Task
Report, as a bare number, how many lines of the material below contain the word "True".

Material shown
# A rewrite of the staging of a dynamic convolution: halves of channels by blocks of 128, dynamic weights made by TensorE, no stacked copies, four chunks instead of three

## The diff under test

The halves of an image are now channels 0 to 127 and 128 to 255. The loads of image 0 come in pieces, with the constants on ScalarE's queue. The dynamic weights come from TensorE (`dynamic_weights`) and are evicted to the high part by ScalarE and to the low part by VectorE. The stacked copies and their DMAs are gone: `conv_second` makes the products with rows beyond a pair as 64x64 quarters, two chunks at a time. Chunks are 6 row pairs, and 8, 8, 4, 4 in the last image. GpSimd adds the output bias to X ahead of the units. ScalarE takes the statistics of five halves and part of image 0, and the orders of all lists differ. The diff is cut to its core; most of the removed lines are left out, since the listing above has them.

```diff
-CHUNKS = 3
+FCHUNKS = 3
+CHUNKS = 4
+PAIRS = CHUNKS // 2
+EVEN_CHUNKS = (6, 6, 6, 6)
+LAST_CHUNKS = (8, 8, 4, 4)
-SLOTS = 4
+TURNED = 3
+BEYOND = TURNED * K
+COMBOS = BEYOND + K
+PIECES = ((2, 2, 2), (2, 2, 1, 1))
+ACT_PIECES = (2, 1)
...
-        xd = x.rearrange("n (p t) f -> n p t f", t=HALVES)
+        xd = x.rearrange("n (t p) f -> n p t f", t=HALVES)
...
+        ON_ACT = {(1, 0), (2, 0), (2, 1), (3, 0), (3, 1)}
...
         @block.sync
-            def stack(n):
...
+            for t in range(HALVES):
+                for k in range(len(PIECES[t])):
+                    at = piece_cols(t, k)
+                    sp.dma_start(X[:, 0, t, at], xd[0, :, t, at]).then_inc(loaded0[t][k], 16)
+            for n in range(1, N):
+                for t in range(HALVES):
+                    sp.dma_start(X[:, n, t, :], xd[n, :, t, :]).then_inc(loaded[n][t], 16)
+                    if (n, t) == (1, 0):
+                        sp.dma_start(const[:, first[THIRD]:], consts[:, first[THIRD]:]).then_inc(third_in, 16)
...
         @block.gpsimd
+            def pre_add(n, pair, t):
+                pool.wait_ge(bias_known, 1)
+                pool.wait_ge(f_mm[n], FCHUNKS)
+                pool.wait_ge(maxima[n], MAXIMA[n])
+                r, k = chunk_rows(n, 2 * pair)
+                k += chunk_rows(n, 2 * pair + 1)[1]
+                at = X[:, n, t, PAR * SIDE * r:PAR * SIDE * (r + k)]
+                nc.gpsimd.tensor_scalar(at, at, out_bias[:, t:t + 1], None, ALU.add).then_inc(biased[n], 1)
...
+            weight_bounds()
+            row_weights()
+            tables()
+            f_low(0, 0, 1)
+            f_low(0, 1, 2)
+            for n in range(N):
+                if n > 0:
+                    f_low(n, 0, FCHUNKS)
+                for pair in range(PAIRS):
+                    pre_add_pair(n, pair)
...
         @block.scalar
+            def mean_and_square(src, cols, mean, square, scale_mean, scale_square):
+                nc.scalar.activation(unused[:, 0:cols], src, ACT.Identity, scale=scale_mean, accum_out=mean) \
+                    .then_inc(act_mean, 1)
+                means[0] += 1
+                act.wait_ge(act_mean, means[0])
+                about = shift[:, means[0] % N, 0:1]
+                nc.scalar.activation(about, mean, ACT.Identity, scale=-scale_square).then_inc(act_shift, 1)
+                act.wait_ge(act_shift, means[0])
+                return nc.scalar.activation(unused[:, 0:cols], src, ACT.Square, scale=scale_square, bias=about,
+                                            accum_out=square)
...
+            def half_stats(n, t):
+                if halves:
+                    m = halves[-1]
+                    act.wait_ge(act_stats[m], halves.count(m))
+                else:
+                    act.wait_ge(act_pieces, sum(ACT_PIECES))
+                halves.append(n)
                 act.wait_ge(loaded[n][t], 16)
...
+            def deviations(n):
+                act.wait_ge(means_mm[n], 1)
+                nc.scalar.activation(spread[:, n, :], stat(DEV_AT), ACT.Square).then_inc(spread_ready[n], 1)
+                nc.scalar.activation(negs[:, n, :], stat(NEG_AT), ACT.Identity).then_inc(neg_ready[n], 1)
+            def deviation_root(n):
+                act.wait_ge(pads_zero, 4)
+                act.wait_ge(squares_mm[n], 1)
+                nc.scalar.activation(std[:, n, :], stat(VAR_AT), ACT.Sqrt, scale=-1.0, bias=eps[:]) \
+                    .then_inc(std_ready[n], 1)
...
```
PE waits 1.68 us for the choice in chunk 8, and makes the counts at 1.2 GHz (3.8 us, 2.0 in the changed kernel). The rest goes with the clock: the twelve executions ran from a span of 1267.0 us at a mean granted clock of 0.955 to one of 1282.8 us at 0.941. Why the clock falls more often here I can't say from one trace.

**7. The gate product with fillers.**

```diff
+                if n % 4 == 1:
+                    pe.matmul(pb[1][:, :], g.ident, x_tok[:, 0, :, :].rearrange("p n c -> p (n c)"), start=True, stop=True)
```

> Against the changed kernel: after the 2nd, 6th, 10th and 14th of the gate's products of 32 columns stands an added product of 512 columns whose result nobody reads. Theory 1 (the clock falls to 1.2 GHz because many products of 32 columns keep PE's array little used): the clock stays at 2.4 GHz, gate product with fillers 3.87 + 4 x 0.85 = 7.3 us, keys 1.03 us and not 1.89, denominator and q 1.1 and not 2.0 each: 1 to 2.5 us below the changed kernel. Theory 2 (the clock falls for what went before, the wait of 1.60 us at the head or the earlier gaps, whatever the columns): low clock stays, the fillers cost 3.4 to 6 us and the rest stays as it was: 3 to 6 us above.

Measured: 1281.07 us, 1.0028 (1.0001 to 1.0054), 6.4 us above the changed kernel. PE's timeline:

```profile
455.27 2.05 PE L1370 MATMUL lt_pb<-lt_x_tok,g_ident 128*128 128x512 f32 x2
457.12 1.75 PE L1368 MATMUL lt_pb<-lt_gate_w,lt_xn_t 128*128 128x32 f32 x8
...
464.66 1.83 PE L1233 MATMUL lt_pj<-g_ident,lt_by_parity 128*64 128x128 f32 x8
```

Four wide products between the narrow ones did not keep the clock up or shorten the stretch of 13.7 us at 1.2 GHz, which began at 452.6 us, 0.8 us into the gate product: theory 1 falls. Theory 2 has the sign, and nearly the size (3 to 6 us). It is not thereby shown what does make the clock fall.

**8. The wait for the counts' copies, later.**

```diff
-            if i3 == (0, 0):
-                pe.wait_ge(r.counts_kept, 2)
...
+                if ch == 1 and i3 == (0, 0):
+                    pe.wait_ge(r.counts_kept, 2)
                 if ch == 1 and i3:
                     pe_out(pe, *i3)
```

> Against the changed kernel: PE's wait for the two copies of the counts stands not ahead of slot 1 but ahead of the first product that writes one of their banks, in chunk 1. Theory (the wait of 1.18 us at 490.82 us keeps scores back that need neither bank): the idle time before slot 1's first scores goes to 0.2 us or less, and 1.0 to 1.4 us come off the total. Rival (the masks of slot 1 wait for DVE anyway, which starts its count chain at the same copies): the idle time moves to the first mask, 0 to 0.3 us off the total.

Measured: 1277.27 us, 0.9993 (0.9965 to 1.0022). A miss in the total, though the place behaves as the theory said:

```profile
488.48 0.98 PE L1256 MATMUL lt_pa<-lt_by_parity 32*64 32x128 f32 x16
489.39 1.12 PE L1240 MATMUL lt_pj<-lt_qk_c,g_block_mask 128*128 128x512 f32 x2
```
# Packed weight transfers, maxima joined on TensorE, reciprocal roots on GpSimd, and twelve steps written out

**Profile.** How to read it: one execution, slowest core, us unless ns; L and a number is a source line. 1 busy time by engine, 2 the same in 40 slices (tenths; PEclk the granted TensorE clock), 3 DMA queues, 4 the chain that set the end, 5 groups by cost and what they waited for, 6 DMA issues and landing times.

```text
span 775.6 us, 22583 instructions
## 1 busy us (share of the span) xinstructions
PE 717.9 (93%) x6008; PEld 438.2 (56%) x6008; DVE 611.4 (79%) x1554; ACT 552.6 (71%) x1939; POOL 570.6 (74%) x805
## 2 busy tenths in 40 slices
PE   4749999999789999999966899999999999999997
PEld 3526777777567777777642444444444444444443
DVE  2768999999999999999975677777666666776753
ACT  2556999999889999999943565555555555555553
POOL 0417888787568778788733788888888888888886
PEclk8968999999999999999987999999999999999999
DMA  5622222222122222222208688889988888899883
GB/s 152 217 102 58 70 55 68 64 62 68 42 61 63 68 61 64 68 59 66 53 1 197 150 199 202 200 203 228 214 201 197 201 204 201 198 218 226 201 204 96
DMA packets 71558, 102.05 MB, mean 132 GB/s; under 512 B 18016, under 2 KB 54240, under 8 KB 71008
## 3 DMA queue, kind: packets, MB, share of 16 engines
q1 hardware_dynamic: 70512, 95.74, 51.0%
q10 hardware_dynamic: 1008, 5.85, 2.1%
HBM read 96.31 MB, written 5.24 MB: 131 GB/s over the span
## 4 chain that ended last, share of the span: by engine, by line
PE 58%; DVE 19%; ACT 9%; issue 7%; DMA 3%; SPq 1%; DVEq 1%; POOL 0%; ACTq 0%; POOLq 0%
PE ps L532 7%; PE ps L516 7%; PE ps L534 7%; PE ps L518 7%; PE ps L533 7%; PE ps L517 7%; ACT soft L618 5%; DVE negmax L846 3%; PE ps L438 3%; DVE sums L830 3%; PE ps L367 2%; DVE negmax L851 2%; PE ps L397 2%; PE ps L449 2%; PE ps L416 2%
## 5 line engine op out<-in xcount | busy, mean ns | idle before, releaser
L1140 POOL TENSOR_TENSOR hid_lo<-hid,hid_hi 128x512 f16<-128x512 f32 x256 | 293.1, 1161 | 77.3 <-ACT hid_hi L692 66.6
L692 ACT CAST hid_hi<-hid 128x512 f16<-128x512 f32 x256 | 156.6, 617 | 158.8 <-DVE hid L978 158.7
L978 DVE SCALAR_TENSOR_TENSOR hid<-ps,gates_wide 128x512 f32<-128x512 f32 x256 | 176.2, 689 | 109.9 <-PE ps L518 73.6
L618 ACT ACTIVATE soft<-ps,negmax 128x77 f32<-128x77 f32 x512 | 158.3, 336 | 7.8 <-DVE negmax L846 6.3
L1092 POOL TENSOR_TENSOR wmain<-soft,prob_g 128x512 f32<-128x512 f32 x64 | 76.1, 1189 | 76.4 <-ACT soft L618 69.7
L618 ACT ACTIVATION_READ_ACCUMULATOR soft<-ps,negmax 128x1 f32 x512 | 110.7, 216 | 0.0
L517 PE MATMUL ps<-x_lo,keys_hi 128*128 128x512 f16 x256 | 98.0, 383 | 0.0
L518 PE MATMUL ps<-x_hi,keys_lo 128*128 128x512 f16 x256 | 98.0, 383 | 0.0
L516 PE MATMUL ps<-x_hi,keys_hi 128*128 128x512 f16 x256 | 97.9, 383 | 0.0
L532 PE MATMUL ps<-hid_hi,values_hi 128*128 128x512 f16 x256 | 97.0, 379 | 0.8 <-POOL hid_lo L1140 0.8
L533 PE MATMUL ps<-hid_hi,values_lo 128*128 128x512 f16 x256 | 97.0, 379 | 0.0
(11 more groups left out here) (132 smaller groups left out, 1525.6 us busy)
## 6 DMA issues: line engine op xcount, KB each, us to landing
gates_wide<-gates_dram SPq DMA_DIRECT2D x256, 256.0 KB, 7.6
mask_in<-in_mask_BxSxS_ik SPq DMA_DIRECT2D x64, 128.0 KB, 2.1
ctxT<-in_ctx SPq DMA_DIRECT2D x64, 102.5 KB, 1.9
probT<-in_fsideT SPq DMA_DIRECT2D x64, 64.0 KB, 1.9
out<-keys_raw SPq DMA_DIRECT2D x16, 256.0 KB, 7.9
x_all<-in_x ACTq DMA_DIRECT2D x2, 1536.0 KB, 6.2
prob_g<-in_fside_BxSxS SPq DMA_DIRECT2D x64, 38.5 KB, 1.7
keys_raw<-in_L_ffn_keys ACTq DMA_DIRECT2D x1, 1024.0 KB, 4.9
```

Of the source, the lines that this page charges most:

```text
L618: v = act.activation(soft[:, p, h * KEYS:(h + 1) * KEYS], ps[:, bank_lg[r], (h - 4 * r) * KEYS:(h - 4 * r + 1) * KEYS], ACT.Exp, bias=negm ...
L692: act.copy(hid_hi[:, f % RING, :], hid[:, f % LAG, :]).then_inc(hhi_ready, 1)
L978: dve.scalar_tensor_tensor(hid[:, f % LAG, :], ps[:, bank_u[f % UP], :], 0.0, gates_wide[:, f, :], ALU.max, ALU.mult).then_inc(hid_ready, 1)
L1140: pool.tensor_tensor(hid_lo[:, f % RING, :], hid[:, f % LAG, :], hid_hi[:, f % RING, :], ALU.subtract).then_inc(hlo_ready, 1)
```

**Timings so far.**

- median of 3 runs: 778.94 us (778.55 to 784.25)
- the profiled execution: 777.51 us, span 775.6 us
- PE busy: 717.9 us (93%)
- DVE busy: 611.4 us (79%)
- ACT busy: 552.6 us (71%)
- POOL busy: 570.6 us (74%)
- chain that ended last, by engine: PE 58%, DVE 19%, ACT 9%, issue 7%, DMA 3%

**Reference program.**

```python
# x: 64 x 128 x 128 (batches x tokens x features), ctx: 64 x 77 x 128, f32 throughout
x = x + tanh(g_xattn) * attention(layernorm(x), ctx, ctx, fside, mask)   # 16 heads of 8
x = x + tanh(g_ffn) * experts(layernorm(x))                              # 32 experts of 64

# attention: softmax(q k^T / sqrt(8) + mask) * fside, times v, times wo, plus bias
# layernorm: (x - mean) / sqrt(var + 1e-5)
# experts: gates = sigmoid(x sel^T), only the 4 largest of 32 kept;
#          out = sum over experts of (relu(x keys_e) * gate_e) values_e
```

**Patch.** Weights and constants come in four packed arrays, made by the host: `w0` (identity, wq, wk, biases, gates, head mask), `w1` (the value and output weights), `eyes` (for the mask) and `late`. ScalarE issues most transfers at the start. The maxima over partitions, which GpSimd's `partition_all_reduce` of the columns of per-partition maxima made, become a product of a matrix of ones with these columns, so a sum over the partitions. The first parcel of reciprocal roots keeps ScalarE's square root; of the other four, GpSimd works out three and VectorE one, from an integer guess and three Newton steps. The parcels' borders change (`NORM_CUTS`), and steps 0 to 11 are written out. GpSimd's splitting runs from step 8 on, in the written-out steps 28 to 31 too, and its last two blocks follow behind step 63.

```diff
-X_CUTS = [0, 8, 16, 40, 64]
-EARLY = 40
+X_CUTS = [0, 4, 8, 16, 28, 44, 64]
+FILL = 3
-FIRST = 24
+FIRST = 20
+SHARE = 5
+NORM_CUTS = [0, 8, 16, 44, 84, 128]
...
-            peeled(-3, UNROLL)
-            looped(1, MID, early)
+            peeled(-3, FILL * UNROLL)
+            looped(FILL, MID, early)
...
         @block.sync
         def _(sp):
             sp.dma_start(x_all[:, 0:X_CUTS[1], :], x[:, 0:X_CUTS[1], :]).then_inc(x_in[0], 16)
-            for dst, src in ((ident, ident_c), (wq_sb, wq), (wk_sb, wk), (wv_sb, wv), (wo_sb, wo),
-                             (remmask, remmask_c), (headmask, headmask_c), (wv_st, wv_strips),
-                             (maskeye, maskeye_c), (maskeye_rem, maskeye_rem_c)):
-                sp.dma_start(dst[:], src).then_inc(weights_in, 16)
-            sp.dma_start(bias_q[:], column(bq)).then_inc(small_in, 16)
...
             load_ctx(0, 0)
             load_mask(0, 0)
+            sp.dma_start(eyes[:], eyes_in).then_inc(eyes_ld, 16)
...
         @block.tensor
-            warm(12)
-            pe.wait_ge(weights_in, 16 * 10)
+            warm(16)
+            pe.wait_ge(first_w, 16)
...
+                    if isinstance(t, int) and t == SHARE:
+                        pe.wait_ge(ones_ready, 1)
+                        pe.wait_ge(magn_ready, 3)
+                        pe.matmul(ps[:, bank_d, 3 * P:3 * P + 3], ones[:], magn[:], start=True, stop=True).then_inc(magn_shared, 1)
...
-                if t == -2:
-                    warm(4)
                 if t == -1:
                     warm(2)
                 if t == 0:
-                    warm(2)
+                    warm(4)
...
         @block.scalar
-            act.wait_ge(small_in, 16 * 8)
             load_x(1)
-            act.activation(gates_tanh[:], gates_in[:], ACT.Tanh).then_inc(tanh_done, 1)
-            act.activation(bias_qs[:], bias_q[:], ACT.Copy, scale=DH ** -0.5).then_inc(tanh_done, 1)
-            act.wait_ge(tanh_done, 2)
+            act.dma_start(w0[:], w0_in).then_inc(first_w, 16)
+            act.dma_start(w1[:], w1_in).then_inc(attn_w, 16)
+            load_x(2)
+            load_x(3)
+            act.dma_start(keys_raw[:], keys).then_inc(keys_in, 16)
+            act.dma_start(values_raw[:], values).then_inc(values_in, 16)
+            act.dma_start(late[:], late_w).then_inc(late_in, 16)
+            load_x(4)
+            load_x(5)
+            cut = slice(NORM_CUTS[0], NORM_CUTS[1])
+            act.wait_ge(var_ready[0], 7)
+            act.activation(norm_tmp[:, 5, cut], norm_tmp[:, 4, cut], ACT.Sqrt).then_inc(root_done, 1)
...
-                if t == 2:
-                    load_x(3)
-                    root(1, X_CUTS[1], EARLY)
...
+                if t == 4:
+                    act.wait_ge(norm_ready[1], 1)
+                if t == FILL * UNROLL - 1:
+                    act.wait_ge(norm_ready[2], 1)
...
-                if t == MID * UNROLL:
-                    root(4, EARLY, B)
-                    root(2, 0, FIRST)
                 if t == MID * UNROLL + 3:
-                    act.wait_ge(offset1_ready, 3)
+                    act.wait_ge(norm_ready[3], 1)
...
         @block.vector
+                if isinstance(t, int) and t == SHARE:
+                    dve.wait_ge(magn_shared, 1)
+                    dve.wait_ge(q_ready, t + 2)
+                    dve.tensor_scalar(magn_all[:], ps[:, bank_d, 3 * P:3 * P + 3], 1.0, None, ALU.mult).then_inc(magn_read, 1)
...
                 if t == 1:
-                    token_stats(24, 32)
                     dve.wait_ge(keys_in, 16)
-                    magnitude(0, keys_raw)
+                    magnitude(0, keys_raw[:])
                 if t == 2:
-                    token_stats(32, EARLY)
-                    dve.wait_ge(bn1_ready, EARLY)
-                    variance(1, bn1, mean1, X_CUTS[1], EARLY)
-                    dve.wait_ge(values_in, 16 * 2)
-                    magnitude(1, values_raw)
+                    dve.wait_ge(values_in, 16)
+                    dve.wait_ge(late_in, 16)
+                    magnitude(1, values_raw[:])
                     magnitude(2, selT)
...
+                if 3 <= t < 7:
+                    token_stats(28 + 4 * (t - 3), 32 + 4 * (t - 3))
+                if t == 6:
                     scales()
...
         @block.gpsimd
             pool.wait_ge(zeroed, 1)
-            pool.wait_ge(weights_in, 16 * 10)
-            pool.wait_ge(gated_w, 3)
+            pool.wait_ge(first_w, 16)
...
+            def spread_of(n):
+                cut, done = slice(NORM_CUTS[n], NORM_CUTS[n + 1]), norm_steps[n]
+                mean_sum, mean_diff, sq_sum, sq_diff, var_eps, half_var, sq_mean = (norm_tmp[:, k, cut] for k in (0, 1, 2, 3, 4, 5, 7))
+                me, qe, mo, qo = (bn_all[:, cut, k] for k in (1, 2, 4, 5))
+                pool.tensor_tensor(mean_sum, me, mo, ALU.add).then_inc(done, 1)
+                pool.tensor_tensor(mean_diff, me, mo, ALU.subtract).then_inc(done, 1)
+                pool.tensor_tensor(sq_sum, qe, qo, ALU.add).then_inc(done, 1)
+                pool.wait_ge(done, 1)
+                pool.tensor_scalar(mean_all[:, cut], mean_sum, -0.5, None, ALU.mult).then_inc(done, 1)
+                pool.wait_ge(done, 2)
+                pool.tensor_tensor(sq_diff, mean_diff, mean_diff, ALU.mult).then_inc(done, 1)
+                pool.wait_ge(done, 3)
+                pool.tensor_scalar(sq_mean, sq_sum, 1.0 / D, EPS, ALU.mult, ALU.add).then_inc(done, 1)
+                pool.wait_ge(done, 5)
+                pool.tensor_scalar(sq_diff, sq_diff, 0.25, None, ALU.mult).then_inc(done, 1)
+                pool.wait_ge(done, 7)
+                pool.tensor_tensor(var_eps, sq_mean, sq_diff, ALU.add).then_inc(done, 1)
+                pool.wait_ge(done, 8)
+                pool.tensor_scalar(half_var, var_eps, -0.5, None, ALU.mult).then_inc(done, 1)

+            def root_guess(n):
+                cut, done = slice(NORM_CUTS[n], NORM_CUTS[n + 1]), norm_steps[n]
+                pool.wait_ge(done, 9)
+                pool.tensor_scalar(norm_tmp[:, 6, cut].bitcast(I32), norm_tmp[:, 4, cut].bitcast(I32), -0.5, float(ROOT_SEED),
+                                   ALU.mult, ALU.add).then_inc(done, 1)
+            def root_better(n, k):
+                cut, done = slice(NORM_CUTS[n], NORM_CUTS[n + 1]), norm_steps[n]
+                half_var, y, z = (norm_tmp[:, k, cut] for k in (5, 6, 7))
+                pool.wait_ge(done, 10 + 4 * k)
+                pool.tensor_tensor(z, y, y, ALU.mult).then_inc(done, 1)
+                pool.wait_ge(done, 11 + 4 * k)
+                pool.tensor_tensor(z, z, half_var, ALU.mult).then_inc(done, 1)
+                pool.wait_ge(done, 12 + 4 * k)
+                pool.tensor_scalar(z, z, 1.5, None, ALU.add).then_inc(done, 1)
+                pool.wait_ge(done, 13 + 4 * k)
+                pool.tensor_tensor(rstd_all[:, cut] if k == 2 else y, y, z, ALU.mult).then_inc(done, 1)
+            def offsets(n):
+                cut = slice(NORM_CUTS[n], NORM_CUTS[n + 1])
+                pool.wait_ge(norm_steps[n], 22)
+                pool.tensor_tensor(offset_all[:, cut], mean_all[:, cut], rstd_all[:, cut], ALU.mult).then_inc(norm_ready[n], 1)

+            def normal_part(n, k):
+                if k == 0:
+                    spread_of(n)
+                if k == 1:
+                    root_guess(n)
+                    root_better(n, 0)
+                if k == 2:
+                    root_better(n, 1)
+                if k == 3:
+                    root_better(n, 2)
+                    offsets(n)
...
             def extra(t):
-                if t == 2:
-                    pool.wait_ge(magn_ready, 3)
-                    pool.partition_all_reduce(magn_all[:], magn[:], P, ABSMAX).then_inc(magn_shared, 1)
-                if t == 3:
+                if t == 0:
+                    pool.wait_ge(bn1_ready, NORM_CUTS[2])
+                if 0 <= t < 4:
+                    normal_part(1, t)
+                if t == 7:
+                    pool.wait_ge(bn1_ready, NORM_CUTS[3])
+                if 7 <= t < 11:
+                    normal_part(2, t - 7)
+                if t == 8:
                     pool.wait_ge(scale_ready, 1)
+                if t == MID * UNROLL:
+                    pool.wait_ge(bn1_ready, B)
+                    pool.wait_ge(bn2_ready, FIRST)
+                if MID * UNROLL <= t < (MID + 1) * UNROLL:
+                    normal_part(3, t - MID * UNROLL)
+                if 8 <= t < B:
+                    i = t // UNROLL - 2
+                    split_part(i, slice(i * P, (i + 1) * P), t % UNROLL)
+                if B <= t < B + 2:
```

Exercise answer
2